第13話 冒険者の装備とパワードスーツ

 僕とアンテナは赤井さんに下山ルートを先導されながら、いろいろと話をした。


 たぶん、赤井さんからすると僕達の精神的ケアや遭難要因の調査なんかも兼ねてのことだったのかもしれない。

 だけどその時の僕達はそんな彼女の意図には気づかずに、ただただ赤井さんという高レベル冒険者の存在に圧倒されて、好奇心のままに質問を重ねた。


 なかでも、最初に話題になったのは彼女の相棒である、黒い外骨格のことだ。


 強化外骨格。パワードアシストスーツ。動力骨格。


 今では軍から民間まで広く使われている「それ」には性能も呼び名も様々なバリエーションが存在している。


 多くの外骨格で共通することは背中と腰での重さを地面に伝えることで人体が背負う荷物の負荷を軽減させる構造になっていることであり、動力式のものはさらに体や荷物を持ち上げる際に筋肉の動きをセンサーでトレースして動きをサポートする機能がある。

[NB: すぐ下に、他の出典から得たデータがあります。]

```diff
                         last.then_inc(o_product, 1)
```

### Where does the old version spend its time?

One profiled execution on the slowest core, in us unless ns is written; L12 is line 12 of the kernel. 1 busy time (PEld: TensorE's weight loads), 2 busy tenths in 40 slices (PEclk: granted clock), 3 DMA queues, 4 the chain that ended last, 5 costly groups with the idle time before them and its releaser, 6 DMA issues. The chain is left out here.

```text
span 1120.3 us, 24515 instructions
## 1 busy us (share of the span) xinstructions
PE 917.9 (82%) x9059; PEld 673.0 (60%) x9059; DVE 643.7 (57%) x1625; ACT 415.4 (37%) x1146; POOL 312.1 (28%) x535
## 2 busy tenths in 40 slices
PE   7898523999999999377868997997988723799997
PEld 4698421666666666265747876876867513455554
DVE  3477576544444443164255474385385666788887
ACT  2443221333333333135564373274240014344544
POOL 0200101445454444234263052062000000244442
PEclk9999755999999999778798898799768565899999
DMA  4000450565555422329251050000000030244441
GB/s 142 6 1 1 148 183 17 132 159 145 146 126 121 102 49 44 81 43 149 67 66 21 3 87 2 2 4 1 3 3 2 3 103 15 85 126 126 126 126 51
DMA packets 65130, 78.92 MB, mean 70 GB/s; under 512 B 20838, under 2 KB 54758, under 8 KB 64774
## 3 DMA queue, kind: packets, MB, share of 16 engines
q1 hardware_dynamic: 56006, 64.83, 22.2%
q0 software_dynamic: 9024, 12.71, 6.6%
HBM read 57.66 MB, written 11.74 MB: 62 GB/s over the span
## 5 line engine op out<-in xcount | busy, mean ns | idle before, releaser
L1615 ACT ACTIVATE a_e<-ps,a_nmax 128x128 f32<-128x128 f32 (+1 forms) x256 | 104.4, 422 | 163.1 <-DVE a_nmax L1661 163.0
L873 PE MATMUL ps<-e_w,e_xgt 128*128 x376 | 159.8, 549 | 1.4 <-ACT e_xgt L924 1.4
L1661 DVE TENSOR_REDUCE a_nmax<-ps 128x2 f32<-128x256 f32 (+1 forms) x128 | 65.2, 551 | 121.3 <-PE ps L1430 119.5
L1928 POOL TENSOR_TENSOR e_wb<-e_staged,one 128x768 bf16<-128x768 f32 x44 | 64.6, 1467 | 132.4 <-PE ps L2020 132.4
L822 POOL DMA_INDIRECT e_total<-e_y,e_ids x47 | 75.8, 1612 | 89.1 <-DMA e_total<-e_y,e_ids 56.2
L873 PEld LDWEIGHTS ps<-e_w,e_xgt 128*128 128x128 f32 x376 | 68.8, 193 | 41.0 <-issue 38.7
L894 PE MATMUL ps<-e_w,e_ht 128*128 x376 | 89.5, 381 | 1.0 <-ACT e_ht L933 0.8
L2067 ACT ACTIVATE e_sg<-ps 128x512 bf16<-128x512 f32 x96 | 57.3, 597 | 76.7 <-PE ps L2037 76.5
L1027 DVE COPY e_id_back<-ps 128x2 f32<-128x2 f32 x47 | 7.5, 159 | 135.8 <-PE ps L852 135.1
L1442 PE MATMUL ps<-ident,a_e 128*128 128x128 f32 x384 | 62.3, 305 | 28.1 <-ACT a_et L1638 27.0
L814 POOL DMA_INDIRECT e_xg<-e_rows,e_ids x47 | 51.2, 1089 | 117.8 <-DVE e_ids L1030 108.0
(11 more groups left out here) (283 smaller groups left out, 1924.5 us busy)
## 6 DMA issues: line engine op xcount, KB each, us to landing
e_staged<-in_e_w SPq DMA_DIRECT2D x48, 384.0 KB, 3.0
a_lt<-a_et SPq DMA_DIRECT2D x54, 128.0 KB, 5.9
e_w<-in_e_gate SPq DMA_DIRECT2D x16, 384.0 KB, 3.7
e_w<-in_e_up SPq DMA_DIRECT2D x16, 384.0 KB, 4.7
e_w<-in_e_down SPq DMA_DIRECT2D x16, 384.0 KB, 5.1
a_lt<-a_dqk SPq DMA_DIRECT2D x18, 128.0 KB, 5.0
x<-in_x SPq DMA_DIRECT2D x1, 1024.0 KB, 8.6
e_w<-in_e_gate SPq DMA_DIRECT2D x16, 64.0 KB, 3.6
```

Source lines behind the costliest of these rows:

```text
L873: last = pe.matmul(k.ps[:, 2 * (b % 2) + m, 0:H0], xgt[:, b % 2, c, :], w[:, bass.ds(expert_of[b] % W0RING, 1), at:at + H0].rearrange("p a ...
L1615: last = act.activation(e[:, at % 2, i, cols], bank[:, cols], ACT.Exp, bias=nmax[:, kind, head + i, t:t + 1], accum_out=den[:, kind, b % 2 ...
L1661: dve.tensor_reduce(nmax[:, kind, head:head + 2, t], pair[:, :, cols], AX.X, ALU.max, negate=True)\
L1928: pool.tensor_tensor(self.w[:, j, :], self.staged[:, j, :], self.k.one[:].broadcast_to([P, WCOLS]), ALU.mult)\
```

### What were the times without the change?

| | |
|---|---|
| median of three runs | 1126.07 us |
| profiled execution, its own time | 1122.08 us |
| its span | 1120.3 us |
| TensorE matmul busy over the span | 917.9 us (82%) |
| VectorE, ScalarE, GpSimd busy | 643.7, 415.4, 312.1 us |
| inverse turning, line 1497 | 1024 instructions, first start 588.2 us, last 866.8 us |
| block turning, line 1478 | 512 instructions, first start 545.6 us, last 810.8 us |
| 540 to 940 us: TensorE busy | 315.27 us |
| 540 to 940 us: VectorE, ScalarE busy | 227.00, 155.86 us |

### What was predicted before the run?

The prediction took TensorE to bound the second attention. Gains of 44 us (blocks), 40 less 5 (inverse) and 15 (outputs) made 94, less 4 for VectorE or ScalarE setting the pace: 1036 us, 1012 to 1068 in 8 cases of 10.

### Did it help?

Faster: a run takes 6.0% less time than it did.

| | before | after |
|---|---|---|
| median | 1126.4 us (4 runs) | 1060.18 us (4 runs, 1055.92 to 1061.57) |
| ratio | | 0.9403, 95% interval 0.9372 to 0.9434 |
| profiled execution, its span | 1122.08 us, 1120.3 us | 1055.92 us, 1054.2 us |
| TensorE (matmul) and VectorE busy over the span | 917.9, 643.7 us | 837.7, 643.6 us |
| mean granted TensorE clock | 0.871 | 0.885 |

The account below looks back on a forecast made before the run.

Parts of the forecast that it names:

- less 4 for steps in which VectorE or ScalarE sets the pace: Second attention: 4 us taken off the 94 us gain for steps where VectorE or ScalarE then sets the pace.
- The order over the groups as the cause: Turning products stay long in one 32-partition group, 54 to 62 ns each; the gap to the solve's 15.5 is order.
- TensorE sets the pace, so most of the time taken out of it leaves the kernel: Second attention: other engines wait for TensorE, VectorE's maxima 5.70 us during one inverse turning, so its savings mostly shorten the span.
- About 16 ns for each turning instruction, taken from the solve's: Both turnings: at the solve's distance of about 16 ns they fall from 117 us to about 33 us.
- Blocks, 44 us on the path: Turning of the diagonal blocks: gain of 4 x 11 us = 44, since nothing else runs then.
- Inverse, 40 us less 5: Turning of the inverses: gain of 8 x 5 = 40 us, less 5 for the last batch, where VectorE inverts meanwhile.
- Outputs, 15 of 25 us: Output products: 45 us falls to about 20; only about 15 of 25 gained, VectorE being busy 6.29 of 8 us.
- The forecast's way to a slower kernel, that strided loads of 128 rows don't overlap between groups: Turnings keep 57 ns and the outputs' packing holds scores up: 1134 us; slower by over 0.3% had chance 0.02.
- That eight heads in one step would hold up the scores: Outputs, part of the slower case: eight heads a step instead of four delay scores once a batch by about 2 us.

 まあ、このぐらいは僕のような一般人でも知っていることだ。


「軍用…ですか」


「外骨格を見るのは初めて?」


「いえ、農場の手伝いで装着したことはあります。その…民生品で安物ですけど」


 実は、僕もドローン農場のアルバイトで農作物の積み込み補助をしたときには外骨格を装着したことがある。

 動きが制限されるけれど重いキャベツ入りの箱を軽く持ち上げられた際には、自分が力持ちになった気がして興奮した覚えがある。

 最も、果てしなく続く単調作業のせいで、その興奮は30分も続かなかったけれど。


 高レベル冒険者の赤井さんが装備しているのは、本人の言を信じるなら軍用のものだろう。

 どうやって日本に持ち込んだかは知らないけれど。


「あら、スイデンくんは高級品の見分けがつくの?」


「だって…自転車と同じですから」


 赤井さんは僕の答えに少しだけ笑ってくれた。


 そりゃあ、農場で僕が使ったことのある外骨格と赤井さんが身に着けているものは何もかも違うもの。


 まず、フレームが細い。遠目からでは気がつかなかったぐらいだ。

 これはフレーム素材に炭素繊維なんかの高級品を使用していることを示している。

 自転車といっしょだよね。細くて軽くて強いフレームは高いんだ。


 次に関節部のモーターが大きい。いかにもパワーがありそうだ。

 僕が使ったことのある農場の外骨格では走ることができないよう制限されていたから、それとはソフトウェアも違うんだろう。


 バッテリーも小さくて軽そうだ。バッテリーもフレームと同じで素材がものを言う世界だ。

 小さくて軽くて性能が良いものは高い。

 それに加えて発電用のガソリンエンジンも積んでいるみたいだ。

 ハイブリッドの車と同じ理屈だと思う。


「頭の後ろでエンジンがブンブン回ってるのはわたしも気に入らないのよ。けど便利なのよね。都市圏で冒険者活動する分にはガソリンならどこでも手に入るし。これがあると野外での活動時間が3倍に伸びるの」


「すごいですね」


 これが赤井さんが一直線に僕達のいる場所へ山裾から一直線に登ってこれた秘密だ。

 エンジンで充電しながら外骨格のモーターアシストをフルパワーにして、持ち前の持久力と運動神経でバランスをとりながら、無理やり山道を登ってきたわけだ。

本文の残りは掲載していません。